> What the task asks:
Go through the following listing and count each line that contains the string "banks"; the answer is that number alone.

> Provided information:
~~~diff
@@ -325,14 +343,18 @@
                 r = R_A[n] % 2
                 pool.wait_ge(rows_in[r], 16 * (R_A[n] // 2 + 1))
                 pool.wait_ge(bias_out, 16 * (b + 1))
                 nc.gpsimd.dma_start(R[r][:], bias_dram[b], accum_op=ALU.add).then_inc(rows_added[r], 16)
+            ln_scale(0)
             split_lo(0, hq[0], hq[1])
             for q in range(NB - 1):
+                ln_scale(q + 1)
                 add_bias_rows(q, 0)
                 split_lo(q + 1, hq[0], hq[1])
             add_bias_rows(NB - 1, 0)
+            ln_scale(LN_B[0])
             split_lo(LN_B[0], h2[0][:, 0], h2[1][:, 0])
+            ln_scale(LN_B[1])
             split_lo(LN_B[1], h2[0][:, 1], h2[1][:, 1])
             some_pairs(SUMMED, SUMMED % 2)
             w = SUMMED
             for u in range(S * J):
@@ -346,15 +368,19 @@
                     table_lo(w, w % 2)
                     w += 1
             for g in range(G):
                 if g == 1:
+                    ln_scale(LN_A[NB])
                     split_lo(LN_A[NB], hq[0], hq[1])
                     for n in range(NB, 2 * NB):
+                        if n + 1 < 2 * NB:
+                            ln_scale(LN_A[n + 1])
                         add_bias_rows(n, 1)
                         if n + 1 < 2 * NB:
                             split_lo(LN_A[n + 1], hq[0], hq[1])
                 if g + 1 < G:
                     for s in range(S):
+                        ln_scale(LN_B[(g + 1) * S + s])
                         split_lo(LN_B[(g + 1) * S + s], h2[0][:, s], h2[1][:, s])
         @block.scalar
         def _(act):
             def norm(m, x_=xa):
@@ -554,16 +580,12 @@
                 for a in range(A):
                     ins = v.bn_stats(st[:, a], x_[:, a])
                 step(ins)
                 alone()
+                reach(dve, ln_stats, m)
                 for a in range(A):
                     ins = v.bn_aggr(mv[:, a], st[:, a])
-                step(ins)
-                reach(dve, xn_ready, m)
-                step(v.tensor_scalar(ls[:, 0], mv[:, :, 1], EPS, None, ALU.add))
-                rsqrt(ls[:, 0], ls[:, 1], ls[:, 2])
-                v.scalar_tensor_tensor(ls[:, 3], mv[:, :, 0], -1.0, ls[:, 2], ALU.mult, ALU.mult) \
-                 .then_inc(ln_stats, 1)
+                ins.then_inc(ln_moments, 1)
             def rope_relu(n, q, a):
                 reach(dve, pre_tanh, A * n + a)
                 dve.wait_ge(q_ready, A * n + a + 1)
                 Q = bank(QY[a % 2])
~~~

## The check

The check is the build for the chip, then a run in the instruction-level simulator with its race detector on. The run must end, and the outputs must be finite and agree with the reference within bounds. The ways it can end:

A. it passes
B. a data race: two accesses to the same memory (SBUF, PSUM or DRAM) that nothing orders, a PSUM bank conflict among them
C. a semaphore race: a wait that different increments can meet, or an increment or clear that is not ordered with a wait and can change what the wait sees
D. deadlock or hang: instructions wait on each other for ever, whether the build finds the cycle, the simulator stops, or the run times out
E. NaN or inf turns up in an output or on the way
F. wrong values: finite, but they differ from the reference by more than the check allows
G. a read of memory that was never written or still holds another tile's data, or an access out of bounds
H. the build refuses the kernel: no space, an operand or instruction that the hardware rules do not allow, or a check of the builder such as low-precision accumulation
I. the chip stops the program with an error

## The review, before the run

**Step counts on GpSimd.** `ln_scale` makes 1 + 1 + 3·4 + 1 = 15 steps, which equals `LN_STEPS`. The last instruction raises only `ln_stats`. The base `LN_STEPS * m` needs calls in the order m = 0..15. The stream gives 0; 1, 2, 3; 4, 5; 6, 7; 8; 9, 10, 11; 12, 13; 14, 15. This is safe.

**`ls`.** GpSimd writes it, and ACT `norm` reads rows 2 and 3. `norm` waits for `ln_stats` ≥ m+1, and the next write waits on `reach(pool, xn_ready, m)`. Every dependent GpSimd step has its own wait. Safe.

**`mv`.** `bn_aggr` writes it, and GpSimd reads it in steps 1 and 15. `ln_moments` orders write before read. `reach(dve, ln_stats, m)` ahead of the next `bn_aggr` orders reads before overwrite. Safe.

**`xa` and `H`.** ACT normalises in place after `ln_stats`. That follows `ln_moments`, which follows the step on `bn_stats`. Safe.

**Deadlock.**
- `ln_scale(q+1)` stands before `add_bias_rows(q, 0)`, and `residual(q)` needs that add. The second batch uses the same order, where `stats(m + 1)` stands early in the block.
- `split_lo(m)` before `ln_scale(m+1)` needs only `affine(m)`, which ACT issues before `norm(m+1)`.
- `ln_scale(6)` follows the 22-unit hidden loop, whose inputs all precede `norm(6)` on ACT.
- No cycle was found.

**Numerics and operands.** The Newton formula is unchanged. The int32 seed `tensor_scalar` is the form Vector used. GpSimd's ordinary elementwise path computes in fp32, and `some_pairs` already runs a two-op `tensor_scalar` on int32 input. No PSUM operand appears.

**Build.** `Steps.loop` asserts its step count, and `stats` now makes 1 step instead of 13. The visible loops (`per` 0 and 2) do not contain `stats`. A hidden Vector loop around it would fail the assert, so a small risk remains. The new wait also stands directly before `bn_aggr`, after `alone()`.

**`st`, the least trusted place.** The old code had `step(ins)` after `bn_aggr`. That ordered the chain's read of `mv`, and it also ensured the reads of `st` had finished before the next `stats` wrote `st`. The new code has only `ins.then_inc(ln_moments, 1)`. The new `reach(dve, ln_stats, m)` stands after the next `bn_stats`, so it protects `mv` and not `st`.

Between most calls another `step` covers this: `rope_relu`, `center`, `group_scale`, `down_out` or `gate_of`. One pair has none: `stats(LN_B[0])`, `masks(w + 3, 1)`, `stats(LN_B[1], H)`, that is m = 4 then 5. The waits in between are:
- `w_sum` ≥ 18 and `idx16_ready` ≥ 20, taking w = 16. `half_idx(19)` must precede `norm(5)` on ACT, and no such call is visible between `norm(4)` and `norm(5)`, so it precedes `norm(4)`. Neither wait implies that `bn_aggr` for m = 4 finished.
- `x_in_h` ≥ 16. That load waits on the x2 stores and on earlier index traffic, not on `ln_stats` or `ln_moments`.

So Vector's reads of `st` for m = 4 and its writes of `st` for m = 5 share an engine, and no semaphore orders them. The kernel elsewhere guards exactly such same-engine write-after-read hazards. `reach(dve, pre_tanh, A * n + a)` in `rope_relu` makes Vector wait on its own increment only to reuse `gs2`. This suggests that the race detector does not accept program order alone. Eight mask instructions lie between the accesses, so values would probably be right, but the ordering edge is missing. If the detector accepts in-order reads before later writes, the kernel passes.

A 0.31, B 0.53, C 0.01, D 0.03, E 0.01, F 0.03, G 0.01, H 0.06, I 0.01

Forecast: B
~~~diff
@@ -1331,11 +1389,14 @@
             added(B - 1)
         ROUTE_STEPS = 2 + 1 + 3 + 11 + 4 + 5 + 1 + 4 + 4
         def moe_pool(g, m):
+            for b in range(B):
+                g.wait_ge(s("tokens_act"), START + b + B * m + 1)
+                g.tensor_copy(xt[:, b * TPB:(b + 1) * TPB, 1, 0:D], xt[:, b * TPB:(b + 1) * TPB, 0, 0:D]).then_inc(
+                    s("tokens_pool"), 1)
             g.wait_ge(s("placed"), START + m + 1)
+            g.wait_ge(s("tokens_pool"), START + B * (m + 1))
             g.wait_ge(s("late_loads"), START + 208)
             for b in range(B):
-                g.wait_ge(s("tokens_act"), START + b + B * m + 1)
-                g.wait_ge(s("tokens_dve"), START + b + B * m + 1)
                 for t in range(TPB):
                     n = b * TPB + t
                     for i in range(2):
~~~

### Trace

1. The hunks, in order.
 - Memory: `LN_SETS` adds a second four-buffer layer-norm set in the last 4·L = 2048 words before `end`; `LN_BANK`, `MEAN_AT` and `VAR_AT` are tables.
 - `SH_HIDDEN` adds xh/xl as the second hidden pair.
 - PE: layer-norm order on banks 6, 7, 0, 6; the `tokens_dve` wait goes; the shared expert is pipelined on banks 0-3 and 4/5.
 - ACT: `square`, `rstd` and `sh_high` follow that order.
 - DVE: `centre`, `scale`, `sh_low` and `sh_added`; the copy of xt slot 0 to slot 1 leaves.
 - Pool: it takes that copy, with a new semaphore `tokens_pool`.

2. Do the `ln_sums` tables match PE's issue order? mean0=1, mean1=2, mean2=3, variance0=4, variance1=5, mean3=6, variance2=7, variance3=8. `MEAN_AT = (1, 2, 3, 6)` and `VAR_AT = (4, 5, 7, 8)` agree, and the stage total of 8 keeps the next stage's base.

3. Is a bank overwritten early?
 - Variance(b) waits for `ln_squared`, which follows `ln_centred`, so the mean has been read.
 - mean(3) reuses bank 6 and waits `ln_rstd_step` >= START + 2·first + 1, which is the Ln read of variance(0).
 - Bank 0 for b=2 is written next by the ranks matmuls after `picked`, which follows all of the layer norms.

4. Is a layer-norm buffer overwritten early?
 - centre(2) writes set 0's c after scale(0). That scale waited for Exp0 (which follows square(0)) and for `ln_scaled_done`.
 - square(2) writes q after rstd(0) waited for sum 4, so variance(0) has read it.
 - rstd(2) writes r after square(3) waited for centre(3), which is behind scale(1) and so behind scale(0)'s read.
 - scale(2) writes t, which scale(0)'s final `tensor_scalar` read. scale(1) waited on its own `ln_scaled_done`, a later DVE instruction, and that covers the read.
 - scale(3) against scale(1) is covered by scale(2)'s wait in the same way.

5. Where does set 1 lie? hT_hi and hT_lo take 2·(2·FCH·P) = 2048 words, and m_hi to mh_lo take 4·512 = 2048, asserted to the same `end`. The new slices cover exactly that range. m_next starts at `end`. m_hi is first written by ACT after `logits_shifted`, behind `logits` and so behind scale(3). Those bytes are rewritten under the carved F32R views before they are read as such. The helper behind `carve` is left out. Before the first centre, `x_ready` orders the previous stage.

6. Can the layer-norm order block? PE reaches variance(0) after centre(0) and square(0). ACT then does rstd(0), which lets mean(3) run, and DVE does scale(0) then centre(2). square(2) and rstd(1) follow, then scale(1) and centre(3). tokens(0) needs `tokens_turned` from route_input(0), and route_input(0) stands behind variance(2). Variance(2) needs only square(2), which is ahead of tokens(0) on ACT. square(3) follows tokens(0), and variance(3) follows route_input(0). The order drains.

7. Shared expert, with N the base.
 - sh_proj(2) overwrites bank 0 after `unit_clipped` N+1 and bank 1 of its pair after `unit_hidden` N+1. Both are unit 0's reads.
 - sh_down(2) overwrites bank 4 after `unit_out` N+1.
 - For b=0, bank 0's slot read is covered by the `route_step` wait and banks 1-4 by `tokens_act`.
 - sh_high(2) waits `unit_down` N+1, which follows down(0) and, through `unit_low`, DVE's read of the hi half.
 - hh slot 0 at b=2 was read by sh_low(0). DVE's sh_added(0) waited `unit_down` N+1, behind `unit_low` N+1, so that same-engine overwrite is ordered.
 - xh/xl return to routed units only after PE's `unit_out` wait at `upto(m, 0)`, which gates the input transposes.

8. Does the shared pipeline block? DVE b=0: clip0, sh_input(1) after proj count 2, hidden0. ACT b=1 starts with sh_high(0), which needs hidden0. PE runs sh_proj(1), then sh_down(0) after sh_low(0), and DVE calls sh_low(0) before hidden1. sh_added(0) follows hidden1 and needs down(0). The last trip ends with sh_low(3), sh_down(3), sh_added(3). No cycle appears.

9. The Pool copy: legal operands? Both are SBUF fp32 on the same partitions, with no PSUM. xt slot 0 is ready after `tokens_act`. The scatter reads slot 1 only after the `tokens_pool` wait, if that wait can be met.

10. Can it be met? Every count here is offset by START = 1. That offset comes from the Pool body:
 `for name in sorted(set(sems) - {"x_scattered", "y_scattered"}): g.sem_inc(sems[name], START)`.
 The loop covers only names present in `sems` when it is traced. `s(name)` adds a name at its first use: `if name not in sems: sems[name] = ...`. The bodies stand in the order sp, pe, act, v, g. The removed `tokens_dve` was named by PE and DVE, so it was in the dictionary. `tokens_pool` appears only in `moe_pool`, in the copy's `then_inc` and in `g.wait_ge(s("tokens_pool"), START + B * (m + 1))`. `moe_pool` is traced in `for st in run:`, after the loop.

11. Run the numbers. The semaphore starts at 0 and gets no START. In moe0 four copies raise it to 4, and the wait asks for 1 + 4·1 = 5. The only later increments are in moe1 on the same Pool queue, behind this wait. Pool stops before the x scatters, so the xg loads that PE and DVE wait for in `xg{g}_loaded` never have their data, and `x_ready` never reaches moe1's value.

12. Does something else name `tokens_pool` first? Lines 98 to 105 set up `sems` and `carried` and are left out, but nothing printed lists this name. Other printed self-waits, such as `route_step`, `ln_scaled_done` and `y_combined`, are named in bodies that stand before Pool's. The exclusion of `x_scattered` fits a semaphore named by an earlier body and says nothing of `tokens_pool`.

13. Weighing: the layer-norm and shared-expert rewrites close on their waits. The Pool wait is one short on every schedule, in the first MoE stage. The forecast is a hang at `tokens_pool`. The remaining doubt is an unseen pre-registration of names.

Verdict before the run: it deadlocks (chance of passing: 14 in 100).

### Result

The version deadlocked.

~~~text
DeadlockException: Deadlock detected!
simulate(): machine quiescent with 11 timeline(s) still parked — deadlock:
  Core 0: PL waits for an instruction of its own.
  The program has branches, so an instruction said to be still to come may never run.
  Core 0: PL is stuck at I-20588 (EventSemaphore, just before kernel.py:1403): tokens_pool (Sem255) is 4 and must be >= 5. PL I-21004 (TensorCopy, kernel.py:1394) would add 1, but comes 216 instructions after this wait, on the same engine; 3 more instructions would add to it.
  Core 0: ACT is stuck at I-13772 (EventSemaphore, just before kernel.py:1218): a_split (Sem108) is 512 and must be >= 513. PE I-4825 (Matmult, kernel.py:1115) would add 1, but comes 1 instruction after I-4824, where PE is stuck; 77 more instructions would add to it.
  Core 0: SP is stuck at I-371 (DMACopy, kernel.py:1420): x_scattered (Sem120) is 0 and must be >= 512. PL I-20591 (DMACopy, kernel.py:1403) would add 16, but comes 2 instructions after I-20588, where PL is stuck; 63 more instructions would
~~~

> Written response:
2